Claire: I really didn't think you would. I always wanted to say that line and here was my opportunity. I am Claire, by the way. (she extends a hand)

Michael: (taking her hand) I am Michael. Do you usually meet people this way. Moving about the world waiting for an opportunity to dredge up a cliché?

Claire: No. This is my first time in public. Maybe it won’t be my last. I see a life's work ahead of me. Collecting trite expressions and blurting them out at appropriate or inappropriate moments. Now that I think about it, it has been done-----to death. Every dinner party I have ever survived. Oh, well, I must come up with something new.

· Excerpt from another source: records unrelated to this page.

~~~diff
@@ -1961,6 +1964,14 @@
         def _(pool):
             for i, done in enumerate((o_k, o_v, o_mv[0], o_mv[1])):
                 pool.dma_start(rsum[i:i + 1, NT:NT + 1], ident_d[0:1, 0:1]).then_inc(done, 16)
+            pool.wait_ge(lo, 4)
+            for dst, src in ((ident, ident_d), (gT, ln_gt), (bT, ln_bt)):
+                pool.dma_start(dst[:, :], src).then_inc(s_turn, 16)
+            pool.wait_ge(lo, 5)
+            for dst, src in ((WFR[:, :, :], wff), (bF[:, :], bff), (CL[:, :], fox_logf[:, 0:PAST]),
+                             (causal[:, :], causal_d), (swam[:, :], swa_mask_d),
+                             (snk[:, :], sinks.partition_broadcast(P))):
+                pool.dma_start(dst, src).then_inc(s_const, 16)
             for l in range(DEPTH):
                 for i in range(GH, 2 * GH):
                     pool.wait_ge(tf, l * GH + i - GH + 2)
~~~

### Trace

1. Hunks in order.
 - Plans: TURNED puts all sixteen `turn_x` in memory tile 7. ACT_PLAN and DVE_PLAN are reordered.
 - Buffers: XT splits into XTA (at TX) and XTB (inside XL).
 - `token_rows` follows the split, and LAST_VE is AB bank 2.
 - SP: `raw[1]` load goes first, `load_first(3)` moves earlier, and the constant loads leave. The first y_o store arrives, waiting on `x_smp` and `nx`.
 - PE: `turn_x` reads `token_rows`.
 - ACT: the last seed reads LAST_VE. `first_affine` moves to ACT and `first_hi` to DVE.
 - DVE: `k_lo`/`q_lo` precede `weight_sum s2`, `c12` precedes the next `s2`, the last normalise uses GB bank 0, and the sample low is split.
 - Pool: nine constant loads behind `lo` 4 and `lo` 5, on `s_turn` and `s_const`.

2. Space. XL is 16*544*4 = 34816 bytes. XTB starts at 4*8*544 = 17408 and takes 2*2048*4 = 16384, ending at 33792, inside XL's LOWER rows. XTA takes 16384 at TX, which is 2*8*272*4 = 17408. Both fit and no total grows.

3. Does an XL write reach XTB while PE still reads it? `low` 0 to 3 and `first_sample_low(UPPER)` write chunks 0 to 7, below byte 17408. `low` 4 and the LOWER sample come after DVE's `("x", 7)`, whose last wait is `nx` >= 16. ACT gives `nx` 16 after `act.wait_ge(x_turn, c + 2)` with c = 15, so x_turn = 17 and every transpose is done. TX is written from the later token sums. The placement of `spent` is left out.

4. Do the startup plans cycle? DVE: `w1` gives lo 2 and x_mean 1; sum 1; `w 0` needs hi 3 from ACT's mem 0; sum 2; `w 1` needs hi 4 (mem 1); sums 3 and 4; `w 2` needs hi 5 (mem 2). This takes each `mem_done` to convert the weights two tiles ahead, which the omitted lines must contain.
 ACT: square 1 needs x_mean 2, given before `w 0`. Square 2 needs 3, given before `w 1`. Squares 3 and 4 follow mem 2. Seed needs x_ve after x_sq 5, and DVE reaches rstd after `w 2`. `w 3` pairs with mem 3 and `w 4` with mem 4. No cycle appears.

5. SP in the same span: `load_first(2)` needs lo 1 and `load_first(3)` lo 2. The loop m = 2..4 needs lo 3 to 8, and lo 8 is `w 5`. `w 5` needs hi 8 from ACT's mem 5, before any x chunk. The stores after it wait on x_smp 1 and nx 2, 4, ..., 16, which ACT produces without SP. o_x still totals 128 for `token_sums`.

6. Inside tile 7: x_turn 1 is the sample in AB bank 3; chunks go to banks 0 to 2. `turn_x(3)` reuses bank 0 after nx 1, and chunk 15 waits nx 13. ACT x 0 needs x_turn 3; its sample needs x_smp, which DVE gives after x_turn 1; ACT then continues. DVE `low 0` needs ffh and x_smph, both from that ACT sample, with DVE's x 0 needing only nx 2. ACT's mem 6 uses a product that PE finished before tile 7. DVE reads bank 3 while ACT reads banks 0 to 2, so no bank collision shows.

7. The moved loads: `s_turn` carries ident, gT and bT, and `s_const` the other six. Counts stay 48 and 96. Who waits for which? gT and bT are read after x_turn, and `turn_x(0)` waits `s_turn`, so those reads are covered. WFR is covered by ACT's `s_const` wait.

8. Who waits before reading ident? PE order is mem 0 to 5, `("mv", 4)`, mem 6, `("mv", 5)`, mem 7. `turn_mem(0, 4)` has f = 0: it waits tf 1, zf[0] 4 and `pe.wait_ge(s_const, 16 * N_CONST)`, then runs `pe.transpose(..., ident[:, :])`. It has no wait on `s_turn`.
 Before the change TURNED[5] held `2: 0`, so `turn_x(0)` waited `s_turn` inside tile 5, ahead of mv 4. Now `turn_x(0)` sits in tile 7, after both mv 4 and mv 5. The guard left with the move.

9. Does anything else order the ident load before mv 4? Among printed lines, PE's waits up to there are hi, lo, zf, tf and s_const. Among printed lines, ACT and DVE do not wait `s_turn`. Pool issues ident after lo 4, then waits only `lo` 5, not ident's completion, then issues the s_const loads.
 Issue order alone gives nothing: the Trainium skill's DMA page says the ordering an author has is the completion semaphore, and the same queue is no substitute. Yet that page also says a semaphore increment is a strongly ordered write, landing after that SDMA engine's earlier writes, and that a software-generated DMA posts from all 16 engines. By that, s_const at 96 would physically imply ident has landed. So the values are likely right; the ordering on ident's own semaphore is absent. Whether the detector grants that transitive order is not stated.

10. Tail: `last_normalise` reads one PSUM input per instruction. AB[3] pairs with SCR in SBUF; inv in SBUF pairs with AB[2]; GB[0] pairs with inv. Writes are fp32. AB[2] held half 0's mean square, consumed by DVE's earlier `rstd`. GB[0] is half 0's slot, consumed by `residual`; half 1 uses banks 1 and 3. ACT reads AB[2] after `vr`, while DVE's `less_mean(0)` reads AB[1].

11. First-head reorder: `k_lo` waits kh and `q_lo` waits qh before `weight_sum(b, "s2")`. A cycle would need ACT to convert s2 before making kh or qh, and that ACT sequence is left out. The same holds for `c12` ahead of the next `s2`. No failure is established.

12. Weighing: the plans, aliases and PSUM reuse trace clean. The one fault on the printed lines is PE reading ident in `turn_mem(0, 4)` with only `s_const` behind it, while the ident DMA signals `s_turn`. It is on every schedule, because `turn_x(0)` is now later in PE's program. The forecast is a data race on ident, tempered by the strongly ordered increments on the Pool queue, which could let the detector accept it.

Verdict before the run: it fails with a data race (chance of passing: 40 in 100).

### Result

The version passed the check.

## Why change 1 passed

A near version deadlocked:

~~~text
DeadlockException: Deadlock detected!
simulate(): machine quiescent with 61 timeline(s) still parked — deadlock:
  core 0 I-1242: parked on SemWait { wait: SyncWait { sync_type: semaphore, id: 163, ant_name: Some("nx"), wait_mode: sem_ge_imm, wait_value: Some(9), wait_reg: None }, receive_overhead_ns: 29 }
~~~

Michael: It is pretty late, what are you doing here? Perhaps I could have used that line on you.

Claire: Not tonight. Some other time. I simply escaped a dinner party I could no longer endure. And I am the hostess. One of those academic affairs. My husband is a professor. A social necessity, that kind of entertaining. I have been doing it for some time now. But how much boredom can one person put up with? Tonight? Well, tonight I just had to get out or I would have committed suicide right there at the dinner table. Alas, you cannot do too much damage with a dinner knife. Superficial wounds only. Or death by dinner fork. Too funny. I am a serious person. Boredom should be lethal. It would reduce so much stress not to mention the world's population. So here I am. What are you doing here?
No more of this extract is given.